The task —
What you return must be every line below that includes the word "bhnm".

Task input —
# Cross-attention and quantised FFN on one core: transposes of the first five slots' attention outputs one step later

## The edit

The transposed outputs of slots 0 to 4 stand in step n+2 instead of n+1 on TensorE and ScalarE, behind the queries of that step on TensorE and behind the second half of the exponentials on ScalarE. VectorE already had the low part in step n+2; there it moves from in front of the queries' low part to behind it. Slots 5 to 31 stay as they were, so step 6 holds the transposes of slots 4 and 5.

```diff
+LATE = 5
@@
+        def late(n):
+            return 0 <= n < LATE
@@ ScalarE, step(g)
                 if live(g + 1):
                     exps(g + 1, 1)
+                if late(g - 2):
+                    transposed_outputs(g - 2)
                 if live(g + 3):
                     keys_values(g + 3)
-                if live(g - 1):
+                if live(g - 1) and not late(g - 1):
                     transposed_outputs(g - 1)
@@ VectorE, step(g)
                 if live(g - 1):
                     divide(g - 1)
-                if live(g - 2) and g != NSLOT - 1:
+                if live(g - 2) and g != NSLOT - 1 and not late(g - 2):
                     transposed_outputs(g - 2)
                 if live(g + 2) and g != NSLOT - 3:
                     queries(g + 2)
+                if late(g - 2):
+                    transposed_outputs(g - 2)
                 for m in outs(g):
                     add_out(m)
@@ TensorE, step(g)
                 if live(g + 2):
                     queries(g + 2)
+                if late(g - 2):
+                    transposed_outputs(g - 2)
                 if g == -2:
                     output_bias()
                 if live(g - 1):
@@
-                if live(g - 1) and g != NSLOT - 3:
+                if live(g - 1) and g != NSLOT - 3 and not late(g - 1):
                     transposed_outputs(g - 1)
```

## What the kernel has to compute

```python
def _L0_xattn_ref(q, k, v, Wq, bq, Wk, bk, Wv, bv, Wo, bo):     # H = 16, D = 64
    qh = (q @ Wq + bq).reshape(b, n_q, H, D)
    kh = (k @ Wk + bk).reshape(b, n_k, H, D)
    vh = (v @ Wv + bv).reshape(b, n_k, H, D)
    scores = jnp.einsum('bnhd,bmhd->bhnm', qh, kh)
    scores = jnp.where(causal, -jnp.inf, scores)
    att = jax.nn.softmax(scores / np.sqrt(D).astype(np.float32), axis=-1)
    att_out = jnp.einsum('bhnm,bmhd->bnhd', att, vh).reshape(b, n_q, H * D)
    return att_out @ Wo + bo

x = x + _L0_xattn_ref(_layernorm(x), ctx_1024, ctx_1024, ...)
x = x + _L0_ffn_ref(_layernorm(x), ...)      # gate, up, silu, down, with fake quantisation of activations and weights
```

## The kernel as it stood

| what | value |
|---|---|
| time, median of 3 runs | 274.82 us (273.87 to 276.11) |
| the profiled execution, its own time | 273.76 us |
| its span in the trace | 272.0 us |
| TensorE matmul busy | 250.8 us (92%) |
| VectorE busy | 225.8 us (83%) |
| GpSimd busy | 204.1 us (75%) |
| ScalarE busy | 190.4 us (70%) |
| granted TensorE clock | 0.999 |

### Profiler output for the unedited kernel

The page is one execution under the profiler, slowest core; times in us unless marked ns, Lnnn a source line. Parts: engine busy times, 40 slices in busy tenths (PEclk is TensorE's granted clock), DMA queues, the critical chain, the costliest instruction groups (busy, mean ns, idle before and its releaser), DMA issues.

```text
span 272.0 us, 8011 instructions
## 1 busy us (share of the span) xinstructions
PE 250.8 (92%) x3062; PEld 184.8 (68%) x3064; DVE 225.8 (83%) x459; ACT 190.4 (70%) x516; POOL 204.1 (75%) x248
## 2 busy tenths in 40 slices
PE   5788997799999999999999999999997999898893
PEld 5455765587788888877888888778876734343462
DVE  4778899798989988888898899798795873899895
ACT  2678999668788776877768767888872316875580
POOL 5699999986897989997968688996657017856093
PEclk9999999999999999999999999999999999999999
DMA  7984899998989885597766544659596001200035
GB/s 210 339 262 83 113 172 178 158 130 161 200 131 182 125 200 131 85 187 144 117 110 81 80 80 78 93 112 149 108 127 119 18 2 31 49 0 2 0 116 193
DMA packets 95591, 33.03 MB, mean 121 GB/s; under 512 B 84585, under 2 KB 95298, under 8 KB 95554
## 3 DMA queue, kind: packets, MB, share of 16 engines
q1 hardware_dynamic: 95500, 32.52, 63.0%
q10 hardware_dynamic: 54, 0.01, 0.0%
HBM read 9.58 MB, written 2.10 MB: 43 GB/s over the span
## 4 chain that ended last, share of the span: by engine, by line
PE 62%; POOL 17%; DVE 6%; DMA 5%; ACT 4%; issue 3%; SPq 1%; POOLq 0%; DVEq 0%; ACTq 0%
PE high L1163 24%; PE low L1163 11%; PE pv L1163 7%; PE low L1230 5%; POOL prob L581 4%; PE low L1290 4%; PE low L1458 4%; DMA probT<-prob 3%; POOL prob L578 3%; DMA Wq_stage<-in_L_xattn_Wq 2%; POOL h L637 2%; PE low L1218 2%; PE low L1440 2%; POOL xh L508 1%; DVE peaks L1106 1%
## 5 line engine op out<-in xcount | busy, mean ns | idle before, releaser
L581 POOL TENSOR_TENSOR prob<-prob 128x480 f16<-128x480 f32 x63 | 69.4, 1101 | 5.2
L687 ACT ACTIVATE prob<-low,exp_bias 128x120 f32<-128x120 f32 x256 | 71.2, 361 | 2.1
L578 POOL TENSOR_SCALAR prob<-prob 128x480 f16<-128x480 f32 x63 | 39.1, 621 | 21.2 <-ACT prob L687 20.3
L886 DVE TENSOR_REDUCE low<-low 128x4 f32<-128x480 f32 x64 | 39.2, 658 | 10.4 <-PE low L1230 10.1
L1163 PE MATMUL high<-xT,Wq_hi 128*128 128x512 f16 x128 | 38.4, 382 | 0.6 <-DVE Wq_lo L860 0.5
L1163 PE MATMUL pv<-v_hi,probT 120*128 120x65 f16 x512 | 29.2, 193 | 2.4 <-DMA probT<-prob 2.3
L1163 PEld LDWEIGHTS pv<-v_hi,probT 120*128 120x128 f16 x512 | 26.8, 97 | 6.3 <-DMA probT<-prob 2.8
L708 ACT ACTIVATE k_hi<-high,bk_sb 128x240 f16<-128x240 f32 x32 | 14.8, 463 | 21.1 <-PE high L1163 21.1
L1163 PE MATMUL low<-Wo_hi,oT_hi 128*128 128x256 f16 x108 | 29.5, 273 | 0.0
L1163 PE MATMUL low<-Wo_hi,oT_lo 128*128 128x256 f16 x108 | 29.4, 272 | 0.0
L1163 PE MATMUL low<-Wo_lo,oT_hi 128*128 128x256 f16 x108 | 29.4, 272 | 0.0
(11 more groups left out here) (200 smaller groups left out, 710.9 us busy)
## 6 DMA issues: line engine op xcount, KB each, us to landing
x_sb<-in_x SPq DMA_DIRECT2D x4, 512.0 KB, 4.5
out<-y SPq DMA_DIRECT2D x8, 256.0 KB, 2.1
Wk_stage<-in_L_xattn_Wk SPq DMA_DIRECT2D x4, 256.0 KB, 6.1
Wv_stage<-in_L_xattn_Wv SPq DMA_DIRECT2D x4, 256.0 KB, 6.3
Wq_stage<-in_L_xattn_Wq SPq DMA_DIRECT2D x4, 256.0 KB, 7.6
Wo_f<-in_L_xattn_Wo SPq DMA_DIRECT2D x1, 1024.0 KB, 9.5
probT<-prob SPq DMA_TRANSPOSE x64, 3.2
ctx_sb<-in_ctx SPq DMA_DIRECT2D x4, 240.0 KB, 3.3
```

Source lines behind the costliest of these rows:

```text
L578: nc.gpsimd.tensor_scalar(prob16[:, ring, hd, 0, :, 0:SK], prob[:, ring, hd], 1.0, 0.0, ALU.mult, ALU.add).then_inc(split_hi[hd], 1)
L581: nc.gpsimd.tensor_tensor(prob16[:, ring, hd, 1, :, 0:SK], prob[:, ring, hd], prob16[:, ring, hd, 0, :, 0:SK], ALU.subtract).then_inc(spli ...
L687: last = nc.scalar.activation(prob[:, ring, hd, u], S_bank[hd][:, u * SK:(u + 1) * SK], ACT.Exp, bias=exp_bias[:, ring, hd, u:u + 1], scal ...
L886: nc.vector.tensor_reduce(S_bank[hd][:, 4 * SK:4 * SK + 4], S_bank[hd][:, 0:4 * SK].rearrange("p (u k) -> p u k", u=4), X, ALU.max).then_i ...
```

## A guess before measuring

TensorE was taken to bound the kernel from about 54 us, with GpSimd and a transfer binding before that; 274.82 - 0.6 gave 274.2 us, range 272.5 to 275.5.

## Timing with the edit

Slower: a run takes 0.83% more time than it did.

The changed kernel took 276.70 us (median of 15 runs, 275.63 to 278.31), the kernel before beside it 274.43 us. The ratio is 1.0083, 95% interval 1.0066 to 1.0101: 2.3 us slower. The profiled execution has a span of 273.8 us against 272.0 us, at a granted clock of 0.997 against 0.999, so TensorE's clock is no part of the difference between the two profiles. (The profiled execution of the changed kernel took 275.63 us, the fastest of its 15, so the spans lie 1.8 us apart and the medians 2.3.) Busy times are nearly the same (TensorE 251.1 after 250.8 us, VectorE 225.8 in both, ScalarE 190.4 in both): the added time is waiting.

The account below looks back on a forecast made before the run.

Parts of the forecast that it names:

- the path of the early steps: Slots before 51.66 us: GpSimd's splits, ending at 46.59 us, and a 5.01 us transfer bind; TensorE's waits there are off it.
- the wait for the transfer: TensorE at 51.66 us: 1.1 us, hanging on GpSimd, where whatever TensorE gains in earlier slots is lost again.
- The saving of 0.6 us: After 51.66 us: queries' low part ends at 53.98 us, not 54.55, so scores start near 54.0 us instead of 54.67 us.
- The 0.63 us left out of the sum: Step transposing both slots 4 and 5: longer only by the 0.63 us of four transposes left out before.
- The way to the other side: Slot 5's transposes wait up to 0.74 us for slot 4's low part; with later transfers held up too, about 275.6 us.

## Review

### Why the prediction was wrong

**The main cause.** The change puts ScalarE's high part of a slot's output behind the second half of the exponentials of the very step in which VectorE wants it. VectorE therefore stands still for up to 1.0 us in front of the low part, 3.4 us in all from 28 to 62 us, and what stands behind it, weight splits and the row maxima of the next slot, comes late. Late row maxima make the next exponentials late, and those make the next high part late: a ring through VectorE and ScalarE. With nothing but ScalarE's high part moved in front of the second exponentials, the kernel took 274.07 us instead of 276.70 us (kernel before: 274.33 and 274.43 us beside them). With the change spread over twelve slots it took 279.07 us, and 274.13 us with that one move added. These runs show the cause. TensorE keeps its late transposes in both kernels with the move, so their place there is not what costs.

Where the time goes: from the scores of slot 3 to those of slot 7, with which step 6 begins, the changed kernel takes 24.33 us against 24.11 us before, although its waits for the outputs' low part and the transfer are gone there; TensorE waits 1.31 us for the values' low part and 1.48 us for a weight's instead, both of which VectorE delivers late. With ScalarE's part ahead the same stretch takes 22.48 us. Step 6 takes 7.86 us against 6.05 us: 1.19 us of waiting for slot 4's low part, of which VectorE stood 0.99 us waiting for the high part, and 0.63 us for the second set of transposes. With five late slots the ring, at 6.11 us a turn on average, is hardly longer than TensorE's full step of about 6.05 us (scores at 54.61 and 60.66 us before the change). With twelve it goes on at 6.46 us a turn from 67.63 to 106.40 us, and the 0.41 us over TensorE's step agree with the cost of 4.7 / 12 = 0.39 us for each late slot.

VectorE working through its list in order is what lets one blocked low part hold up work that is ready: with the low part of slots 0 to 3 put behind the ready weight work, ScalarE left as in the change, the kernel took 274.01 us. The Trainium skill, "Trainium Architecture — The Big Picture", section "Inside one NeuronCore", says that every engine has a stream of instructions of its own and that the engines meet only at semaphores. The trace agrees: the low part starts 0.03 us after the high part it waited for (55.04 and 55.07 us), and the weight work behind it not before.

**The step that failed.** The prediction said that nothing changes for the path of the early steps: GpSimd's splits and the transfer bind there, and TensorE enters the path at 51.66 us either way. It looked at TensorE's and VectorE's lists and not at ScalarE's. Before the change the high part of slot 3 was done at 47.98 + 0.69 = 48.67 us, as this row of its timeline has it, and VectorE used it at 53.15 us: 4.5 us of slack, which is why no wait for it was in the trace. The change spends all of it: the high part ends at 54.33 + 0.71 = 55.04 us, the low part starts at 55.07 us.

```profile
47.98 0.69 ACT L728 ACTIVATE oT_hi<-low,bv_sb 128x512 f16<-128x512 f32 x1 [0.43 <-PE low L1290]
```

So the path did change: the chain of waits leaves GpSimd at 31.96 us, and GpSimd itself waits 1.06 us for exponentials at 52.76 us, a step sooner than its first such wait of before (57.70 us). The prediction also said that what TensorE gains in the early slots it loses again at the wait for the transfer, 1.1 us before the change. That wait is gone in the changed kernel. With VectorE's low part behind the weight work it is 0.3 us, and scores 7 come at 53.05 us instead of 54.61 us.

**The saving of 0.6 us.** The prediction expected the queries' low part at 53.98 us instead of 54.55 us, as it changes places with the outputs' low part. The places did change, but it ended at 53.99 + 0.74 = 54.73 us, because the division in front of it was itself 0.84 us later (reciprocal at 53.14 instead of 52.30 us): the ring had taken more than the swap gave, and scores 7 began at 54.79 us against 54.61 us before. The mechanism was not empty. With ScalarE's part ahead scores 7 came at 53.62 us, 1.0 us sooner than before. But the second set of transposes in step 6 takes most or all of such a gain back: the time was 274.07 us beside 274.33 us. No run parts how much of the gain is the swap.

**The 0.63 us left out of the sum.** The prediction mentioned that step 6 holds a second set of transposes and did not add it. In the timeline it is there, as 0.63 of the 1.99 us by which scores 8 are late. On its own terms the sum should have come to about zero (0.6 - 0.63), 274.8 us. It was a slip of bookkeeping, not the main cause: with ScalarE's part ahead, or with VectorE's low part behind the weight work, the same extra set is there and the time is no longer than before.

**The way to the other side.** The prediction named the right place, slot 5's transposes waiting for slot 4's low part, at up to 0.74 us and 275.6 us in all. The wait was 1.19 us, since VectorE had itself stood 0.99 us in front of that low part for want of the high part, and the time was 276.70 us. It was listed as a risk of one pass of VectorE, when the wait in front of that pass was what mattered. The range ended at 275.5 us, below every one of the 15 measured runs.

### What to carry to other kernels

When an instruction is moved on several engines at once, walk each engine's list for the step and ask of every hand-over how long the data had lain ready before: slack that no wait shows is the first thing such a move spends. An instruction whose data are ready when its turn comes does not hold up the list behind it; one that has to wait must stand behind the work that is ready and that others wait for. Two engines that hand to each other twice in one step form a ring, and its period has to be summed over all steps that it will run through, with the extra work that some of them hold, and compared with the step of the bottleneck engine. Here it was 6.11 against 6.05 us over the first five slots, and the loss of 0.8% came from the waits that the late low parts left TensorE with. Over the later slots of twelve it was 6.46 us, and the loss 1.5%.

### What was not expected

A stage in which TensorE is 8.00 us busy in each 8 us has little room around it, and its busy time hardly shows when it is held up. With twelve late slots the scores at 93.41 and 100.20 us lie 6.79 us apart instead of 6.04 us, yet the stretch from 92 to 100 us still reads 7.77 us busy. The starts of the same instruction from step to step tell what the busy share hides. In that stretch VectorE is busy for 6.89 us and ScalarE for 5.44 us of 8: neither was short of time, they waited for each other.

Exercise answer —
    scores = jnp.einsum('bnhd,bmhd->bhnm', qh, kh)
    att_out = jnp.einsum('bhnm,bmhd->bnhd', att, vh).reshape(b, n_q, H * D)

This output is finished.